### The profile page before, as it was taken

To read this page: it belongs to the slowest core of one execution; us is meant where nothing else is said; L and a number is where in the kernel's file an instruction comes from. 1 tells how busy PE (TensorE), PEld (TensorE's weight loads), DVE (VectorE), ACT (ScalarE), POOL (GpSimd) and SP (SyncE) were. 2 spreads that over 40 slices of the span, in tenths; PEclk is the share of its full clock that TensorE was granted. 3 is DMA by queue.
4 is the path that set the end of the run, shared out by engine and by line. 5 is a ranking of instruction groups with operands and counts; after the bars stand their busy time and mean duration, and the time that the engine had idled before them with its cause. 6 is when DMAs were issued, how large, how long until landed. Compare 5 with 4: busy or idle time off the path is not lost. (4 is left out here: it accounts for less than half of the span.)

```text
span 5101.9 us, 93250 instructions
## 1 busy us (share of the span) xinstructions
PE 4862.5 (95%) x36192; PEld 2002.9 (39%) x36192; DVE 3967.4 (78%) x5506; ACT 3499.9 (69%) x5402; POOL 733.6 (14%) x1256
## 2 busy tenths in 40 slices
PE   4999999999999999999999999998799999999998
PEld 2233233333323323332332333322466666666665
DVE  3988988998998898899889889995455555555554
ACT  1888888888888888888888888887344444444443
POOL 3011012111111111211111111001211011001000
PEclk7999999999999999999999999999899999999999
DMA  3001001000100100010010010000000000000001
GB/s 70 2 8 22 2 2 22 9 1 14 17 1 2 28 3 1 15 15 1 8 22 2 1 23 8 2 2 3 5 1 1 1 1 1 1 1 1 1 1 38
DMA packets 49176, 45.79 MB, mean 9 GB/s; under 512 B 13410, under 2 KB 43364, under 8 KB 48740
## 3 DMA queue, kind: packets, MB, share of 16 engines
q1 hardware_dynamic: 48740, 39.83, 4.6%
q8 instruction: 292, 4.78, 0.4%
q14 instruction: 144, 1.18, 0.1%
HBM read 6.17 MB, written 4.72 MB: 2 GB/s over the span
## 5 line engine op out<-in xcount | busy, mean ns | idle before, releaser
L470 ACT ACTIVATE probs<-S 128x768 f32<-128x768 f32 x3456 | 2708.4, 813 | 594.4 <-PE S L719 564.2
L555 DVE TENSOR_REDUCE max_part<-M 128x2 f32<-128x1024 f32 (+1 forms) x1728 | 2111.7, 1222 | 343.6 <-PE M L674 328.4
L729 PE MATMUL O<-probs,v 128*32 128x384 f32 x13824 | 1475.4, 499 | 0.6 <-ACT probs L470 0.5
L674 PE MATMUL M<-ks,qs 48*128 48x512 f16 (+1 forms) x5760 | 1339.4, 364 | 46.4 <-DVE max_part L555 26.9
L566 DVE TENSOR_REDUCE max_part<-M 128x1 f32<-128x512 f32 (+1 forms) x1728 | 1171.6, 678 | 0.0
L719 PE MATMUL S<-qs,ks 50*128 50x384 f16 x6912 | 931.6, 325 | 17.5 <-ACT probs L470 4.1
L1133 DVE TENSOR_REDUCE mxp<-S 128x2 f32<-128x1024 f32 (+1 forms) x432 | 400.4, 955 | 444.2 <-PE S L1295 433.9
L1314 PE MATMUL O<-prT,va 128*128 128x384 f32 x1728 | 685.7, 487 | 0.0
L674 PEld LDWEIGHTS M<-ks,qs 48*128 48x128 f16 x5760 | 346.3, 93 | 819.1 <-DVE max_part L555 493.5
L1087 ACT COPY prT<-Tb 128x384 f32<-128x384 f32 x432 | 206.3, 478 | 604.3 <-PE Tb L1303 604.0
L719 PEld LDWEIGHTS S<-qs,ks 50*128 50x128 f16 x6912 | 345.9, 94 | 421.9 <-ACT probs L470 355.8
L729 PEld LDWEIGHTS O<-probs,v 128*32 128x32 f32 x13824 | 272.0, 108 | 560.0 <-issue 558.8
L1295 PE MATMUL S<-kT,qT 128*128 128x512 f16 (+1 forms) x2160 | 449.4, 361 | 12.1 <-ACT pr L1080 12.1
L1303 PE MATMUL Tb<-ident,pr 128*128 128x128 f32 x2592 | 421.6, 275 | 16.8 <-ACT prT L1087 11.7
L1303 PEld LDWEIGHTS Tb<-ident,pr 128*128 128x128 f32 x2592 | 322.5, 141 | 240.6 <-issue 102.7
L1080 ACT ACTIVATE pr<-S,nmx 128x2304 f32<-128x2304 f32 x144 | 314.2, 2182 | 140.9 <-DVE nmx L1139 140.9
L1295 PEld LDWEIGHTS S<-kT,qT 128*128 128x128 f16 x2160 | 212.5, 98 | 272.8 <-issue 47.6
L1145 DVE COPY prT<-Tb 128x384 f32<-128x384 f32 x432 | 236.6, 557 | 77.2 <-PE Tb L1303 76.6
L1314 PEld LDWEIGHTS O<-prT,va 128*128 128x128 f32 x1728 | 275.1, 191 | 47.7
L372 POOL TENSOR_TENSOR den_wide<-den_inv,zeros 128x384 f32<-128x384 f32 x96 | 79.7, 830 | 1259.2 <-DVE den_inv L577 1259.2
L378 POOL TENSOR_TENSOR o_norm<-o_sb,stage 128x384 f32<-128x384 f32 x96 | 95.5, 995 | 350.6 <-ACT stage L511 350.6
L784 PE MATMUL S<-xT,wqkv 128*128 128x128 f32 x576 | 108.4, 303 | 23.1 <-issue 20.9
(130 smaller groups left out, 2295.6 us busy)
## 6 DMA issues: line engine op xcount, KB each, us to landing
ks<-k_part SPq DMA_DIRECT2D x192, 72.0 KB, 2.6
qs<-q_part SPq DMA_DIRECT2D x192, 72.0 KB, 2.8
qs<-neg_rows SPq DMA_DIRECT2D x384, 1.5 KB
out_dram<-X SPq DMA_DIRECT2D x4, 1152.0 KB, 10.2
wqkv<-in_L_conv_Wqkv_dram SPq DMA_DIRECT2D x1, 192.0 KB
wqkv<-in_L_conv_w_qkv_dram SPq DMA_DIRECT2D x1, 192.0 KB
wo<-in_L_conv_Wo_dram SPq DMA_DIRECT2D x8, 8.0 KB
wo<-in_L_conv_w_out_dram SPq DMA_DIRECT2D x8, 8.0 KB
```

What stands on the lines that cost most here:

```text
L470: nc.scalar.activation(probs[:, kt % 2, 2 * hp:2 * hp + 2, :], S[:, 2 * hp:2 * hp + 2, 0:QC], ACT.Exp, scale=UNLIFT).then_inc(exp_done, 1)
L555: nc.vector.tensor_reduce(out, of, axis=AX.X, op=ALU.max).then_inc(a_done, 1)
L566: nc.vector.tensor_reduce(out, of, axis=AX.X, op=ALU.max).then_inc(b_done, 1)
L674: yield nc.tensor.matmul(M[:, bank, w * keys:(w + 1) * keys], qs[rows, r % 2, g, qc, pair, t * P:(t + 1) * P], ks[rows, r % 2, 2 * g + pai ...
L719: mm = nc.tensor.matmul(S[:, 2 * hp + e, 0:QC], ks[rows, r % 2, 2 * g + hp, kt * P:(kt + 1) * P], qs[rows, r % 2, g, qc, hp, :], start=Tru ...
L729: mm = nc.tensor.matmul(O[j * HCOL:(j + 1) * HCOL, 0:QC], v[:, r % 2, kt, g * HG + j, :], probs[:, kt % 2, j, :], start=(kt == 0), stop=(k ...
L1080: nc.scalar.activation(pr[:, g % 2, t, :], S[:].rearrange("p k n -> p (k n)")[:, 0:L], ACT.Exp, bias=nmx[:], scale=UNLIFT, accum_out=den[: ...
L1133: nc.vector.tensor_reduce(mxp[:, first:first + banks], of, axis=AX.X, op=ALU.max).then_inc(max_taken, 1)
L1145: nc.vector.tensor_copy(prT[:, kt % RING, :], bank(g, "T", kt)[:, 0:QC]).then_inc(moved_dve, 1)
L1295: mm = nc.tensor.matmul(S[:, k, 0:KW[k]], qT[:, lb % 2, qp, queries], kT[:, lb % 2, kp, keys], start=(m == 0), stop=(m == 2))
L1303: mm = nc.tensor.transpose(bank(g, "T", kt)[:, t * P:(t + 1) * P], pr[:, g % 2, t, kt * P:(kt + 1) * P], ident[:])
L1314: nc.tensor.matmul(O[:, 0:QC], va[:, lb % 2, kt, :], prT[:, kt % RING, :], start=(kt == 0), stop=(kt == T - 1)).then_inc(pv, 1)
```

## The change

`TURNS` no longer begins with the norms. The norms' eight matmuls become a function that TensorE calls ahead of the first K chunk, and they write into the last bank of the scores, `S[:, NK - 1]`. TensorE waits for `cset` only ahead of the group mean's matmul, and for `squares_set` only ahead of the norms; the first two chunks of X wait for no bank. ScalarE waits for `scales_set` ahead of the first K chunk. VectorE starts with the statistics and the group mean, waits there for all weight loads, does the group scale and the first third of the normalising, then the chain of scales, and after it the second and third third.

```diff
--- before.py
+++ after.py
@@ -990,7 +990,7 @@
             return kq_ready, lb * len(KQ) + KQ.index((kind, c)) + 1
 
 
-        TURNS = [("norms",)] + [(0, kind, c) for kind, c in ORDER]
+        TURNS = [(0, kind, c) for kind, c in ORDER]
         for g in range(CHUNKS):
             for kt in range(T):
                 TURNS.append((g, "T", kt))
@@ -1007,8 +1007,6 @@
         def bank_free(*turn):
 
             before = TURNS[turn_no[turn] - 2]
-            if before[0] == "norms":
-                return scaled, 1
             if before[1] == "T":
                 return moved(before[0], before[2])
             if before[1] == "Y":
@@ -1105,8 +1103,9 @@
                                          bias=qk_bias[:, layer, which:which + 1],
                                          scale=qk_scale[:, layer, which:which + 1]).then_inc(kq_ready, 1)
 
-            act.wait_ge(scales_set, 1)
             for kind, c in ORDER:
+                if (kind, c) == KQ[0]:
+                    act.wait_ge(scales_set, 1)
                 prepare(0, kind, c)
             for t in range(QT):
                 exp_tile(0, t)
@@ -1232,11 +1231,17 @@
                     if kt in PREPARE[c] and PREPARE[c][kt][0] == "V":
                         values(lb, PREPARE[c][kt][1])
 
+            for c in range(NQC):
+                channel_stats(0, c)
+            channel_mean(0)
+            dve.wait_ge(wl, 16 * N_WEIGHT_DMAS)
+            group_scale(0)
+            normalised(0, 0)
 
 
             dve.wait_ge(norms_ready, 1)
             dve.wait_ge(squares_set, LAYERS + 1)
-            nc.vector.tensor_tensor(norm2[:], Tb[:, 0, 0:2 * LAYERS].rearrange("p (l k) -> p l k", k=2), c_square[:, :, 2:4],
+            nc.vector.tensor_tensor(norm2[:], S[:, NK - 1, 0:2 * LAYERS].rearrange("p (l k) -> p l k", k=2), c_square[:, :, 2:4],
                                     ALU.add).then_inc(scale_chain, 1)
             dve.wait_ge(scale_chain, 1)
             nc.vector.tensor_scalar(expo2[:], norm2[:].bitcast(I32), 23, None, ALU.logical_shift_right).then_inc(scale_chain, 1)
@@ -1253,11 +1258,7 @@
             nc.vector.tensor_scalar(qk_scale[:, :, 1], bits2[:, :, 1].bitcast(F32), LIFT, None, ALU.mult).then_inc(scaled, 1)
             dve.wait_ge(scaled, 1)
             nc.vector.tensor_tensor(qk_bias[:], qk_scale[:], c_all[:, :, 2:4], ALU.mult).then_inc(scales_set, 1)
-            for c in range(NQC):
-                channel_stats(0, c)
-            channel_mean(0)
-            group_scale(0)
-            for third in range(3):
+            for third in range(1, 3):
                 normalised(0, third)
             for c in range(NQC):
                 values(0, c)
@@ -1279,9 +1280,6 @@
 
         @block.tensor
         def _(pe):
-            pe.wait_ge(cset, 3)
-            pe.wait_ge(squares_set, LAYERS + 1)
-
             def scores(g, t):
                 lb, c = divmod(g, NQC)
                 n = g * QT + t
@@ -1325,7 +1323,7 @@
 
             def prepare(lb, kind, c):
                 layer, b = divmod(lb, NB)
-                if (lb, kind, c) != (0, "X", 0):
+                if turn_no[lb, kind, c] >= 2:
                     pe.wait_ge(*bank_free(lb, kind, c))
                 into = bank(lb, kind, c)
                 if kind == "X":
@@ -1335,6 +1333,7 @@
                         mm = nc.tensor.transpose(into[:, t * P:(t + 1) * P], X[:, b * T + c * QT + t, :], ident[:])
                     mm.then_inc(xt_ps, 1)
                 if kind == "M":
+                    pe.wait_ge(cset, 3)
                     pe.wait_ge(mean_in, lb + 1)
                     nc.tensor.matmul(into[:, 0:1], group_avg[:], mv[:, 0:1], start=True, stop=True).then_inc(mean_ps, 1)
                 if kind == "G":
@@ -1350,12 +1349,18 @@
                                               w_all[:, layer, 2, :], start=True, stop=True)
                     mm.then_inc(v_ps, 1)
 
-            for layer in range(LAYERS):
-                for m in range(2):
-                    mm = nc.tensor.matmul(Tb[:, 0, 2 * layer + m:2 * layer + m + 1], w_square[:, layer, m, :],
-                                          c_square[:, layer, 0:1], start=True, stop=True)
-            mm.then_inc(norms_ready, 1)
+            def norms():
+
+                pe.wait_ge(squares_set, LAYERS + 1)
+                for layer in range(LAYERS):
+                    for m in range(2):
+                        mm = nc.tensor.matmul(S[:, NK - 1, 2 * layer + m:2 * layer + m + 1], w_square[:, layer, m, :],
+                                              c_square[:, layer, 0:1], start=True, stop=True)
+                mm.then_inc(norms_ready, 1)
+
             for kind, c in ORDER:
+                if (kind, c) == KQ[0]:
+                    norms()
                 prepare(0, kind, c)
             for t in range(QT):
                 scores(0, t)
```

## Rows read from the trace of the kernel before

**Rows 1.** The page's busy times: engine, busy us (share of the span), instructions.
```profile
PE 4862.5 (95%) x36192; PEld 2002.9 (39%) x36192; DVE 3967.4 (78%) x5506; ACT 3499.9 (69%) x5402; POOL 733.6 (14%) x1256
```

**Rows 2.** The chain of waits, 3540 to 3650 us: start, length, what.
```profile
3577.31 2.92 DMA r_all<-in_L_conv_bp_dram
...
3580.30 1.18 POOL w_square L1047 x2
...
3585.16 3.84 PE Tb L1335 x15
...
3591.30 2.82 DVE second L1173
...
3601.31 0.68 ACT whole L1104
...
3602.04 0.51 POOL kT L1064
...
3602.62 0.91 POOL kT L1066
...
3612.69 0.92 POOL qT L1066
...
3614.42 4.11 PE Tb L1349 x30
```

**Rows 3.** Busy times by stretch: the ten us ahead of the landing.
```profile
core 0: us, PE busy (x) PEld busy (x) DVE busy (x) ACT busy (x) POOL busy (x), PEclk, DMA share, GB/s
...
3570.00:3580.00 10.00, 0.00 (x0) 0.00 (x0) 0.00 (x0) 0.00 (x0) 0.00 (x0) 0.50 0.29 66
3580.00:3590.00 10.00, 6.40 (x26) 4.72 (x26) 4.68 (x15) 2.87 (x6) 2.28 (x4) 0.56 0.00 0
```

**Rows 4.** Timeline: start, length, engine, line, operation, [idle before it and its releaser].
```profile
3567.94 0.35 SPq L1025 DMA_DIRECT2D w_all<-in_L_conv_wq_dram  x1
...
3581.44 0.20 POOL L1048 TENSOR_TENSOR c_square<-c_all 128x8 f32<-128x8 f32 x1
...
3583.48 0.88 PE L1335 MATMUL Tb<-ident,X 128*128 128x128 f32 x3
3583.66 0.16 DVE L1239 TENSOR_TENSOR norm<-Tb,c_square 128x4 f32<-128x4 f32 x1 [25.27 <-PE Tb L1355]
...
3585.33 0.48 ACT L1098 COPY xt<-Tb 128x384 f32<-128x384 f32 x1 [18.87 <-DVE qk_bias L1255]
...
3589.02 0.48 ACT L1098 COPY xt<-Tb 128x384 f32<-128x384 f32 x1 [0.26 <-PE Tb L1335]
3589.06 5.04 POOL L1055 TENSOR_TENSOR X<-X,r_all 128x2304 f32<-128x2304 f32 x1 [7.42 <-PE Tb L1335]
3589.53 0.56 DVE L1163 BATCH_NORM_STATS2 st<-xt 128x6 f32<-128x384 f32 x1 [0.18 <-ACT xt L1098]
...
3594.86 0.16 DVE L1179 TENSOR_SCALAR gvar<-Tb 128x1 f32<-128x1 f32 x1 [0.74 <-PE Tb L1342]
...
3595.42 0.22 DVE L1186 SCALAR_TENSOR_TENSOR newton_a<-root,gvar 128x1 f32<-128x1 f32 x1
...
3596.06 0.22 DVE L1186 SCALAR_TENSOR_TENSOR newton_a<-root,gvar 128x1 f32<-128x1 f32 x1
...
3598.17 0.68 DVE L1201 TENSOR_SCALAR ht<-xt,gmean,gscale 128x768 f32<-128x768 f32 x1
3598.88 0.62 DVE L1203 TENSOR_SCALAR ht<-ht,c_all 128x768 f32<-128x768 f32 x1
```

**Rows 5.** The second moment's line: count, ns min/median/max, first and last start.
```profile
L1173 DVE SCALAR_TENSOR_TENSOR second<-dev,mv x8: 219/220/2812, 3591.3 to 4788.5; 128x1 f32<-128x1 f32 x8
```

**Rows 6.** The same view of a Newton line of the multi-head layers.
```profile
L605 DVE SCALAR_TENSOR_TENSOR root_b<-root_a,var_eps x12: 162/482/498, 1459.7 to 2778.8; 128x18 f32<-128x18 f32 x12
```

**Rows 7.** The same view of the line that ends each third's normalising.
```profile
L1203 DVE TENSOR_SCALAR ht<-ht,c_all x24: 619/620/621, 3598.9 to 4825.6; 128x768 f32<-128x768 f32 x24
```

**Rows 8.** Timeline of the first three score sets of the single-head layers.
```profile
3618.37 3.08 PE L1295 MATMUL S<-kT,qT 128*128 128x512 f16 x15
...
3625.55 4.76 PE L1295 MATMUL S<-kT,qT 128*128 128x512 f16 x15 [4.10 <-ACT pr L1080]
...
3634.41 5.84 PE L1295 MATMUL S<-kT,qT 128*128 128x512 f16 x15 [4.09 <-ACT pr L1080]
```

▬▬▬▬▬▬

TASK PROMPT: When the entries above show the word "return" in a line, copy that line out.

YOUR SOLUTION:
             return kq_ready, lb * len(KQ) + KQ.index((kind, c)) + 1
-                return scaled, 1
                 return moved(before[0], before[2])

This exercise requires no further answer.